Medida que adicionou campo “nome social” no Cadastro Único foi tomada no final de 2015, a partir de decisão da sociedade durante a 10ª Conferência Nacional de Assistência Social
publicado  em 11/05/2016 13h15

Brasília – Para travestis e transexuais, usar o nome social é um dos maiores exemplos da garantia de direitos. Nos atendimentos dos equipamentos do Sistema Único de Assistência Social (Suas), o uso do nome social é uma realidade desde o final de 2015. No formulário do Cadastro Único para Programas Sociais do Governo Federal, o entrevistador social encontra o campo “nome social/apelido”.

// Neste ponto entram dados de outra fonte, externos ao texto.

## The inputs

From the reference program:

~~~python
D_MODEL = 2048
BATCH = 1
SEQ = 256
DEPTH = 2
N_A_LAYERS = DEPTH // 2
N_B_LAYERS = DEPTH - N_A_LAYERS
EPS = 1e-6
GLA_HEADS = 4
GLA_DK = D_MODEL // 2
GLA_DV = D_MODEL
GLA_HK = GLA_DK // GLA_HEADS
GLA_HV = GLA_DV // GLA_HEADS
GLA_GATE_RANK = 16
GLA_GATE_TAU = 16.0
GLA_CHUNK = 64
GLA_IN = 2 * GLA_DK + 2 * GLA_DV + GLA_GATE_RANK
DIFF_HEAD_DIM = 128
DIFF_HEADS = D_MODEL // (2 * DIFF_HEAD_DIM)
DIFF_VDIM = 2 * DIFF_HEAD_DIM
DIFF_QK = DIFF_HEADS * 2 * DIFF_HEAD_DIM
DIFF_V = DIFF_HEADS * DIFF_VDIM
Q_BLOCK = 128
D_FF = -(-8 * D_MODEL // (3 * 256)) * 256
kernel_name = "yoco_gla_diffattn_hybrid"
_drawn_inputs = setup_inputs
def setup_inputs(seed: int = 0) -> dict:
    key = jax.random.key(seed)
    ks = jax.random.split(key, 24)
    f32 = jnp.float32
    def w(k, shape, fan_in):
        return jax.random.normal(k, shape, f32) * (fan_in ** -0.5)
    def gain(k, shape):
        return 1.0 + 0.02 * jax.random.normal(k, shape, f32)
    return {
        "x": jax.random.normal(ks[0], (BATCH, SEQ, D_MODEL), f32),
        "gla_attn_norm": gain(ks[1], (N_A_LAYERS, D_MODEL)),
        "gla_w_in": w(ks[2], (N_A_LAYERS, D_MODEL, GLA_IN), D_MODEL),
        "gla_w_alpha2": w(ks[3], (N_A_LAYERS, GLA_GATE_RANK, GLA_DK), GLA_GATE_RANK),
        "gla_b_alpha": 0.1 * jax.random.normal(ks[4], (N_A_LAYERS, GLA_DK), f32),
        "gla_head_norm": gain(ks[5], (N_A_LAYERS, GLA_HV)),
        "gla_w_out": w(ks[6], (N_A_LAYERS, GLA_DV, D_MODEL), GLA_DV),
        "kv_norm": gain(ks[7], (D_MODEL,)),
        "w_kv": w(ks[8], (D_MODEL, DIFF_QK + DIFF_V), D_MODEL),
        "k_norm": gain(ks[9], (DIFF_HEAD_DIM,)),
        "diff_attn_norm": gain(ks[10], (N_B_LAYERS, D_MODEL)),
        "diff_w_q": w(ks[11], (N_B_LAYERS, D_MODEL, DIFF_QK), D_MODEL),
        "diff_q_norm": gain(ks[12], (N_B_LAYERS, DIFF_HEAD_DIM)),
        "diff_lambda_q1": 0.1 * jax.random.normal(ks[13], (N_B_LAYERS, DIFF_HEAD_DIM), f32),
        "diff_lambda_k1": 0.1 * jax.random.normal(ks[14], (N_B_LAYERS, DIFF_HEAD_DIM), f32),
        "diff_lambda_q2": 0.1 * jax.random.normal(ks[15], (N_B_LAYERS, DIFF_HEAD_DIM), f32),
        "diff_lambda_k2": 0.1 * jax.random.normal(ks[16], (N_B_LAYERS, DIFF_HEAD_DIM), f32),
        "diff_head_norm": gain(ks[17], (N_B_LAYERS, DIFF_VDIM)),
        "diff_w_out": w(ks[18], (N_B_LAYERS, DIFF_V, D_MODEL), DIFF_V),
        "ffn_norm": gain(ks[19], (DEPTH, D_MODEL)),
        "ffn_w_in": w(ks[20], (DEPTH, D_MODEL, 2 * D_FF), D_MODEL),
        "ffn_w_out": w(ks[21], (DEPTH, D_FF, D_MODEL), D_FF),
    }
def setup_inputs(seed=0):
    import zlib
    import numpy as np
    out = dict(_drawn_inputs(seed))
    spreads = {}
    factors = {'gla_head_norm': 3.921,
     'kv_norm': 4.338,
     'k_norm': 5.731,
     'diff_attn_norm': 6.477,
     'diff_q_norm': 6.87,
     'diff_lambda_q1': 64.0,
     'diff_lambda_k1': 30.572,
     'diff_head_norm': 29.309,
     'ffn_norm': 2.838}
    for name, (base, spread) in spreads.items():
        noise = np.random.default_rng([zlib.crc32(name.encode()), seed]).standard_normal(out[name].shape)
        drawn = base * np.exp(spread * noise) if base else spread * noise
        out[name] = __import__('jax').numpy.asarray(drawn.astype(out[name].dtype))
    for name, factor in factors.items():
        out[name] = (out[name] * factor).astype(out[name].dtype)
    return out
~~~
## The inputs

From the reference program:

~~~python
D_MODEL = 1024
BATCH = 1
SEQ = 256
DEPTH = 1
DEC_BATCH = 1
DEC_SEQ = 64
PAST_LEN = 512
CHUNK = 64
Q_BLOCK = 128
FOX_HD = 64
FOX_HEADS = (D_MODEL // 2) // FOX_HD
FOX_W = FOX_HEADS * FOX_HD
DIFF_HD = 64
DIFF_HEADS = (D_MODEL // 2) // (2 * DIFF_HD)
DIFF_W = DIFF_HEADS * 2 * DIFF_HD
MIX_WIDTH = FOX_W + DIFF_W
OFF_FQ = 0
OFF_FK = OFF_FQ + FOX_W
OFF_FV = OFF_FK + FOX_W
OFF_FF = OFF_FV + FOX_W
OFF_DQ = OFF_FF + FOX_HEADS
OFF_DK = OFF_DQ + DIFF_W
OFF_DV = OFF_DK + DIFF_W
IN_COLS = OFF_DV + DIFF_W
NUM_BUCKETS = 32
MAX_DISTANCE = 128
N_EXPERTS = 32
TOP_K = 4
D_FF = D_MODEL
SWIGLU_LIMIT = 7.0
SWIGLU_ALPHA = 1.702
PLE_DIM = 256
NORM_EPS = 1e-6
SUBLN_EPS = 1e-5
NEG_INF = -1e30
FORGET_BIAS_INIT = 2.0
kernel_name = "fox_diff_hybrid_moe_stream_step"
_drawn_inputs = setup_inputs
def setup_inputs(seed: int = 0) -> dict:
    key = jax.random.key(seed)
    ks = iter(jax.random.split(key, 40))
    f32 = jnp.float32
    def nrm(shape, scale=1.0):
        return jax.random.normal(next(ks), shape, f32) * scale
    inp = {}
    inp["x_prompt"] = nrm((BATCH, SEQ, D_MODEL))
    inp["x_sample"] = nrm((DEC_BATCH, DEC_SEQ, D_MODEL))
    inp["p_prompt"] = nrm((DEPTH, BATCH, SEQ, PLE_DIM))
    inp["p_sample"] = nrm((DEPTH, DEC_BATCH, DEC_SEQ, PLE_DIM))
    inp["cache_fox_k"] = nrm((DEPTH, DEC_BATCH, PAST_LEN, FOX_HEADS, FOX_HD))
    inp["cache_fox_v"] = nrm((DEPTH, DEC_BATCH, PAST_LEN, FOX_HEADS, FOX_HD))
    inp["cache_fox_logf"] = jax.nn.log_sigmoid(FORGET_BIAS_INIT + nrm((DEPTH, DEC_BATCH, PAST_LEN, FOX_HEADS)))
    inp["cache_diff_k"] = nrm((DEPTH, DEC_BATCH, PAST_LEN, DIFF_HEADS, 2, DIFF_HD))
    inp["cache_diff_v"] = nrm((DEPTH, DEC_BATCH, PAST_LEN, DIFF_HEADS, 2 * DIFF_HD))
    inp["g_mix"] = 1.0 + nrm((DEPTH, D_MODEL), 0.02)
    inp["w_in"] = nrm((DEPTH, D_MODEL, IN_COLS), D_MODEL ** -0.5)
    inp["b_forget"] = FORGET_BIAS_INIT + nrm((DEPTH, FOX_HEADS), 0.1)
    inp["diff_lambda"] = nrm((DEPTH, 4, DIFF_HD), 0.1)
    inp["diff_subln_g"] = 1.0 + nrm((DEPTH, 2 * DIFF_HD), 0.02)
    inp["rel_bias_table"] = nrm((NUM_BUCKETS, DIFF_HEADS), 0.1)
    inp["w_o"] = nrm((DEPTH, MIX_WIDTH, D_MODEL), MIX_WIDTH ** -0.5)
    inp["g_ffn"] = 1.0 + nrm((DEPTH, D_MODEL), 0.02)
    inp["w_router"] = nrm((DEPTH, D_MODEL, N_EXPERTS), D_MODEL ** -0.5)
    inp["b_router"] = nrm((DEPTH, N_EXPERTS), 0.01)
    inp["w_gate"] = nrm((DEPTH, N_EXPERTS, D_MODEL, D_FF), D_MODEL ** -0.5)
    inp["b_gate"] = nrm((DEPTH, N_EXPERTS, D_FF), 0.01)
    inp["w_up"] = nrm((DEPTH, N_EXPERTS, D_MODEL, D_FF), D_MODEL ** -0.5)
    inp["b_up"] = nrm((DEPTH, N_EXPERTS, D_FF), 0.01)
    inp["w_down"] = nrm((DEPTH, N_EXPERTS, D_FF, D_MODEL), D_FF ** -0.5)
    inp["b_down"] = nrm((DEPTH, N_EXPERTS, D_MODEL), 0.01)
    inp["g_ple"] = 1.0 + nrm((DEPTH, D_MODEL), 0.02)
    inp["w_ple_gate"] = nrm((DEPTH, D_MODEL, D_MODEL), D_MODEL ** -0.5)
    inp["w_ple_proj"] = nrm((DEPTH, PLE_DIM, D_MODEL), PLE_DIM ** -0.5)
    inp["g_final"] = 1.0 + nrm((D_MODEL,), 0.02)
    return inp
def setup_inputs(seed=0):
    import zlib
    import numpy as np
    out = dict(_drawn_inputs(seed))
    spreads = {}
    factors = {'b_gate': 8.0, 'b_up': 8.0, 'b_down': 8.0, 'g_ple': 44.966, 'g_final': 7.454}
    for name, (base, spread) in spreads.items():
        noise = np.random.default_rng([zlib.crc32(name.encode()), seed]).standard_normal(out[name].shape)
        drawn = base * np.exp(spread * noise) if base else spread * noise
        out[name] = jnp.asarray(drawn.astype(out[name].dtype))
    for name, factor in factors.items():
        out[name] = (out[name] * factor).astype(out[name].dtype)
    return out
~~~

A medida segue os princípios do Suas da universalização do atendimento sem discriminação de nenhum usuário. “O nome social vem sendo incorporado ao Suas. Anteriormente, só existia o campo apelido. Essa foi uma forma de começarmos a trabalhar nessa perspectiva de igualdade de gênero e da orientação sexual”, explica a técnica de proteção social especial do Ministério do Desenvolvimento Social e Combate à Fome (MDS), Adrianna Figueiredo Soares da Silva.

A demanda da sociedade surgiu após os debates da 10ª Conferência Nacional de Assistência Social. Com a mudança, o nome civil é usado apenas para questões administrativas. “O nome civil nunca deve ser utilizado no processo de atendimento ou para a relação direta com o sujeito”, afirma Adrianna.

Para a presidente da Rede Nacional das Pessoas Trans do Brasil, Tatiane Araújo, é uma forma de humanizar o atendimento da assistência social para as pessoas trans. “A gente já se deparou com pessoas que, por causa do preconceito, tratou com desrespeito a identidade de gênero. Houve também a falta de reconhecimento até de como a pessoa quer ser chamada, seu nome social. Isso afasta as pessoas dos serviços.”

Decreto – Em abril, a presidenta Dilma Rousseff publicou decreto que autoriza transexuais e travestis, que trabalham na administração pública federal a usar o nome social em crachás e nos formulários funcionais. A medida foi mais um passo para o reconhecimento dos direitos à identidade de gênero reforçando as ações do governo federal para o segmento.

“Nossa orientação é para que se evitem os preconceitos institucionais, a revitimização e todos os tipos de discriminação. O importante é não reproduzir, de forma alguma, atitudes de preconceito e descriminação”, destaca a técnica de proteção social especial do MDS.

De acordo com o decreto, o nome social é a designação pela qual a pessoa se identifica e é socialmente reconhecida. A pessoa travesti ou transexual pode requerer, a qualquer tempo, a inclusão de seu nome social nos documentos.